The common housefly, which pesters you to the extent that a swatter has been designed specifically to deal with it, is aerodynamically possibly the most gifted creature on Earth. What aircraft can execute six turns a second, hover instantly, fly straight up (or down or backward), somersault and land upside-down or on a vertical surface? Its brain, by the way, is smaller than a pinhead, yet the swipe of a human hand is magnitudes slower than a fly’s ability to avoid being smacked. An ardent studier of hoverflies disputes this agility however, maintaining they are the ultimate aerial performer. We will have equaled the darting hoverfly when we develop an aircraft that can hover in one spot, hurtle through the air to another point, and return directly to precisely the previous hovering point. Using advanced technology, which involves filming at super-slow motion; researchers put another acrobat, the ubiquitous fruit fly through its paces by manipulating their visual field in a closed chamber. When the film is screened, there are 6 000 images of every second of the acrobatics performed by these densely-clustered fliers to explain how they avoid mid-air collisions. Executing 90-degree turns, they employ their total of 12 muscles in combination with compound eyes, light sensors, wind-sensitive hairs and equilibrium organs on their backs that function like gyroscopes. A mid-air collision has not yet been recorded during these experiments.

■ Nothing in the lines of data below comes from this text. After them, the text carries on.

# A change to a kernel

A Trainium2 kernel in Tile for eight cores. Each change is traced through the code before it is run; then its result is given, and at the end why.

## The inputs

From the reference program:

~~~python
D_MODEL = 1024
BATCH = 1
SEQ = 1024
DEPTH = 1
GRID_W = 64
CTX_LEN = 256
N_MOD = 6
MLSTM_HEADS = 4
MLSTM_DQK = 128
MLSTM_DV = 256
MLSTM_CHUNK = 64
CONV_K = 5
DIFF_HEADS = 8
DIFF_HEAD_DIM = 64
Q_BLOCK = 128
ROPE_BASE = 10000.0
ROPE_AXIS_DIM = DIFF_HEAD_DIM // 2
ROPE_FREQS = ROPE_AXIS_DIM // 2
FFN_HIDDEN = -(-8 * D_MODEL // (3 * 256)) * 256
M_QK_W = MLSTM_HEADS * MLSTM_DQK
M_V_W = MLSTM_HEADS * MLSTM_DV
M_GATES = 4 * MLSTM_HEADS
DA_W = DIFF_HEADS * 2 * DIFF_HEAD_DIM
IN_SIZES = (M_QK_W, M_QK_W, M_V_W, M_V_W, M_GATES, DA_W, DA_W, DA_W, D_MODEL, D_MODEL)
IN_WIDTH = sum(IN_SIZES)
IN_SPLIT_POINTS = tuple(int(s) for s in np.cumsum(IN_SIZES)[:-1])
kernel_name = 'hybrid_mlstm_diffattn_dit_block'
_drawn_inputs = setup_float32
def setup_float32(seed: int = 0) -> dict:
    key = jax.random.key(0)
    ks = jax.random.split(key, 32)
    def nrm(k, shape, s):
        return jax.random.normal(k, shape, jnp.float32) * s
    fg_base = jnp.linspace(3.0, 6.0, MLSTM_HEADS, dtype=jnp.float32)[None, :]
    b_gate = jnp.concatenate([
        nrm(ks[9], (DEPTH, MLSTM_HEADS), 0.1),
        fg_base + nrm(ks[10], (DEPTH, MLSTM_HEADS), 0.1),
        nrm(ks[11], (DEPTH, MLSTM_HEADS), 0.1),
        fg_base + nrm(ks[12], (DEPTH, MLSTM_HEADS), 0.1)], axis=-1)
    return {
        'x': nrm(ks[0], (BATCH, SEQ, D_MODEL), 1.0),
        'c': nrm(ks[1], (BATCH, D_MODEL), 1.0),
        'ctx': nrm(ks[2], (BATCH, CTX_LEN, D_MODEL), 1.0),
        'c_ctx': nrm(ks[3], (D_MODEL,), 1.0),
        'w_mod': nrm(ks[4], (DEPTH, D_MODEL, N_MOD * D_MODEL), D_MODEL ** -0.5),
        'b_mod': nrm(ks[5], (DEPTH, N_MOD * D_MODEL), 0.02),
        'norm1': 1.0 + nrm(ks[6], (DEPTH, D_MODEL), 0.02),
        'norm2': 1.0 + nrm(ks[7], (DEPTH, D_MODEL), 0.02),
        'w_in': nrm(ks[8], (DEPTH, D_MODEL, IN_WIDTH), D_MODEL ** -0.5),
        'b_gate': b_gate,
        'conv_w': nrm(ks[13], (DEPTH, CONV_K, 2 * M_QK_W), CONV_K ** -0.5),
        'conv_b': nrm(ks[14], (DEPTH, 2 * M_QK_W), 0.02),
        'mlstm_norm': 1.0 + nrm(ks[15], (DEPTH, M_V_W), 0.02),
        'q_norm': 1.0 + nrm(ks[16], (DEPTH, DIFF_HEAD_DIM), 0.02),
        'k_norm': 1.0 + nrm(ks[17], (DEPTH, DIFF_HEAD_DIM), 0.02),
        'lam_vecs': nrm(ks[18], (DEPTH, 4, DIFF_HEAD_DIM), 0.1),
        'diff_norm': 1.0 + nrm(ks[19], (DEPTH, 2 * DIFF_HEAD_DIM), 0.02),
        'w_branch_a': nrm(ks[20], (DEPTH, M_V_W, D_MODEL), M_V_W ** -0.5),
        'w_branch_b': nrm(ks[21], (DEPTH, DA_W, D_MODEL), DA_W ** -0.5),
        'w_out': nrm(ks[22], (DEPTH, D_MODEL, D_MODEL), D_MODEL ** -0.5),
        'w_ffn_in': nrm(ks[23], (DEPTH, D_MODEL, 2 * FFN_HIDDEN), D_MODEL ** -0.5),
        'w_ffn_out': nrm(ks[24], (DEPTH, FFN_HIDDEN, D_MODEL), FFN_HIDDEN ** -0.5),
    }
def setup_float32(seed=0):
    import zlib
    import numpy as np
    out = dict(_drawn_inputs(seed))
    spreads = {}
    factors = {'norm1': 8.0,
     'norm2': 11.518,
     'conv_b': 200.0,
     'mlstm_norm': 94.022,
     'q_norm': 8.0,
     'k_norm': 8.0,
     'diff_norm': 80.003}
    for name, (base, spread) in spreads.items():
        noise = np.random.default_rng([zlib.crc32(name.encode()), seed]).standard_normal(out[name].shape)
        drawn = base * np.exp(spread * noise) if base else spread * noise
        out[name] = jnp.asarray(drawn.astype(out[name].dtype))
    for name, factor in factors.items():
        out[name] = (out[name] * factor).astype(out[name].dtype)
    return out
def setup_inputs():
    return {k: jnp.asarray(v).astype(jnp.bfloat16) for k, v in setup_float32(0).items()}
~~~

Flies have been around for hundreds of millions of years. They are also the first animals to take to the air, long before birds. When you finally flatten that pestering fly with a well-aimed swipe of the swatter or triumphantly exterminate the ant colony, which is excavating your driveway, with deadly insecticide dust, remember…there are more where they come from and they will probably outlast us as a species.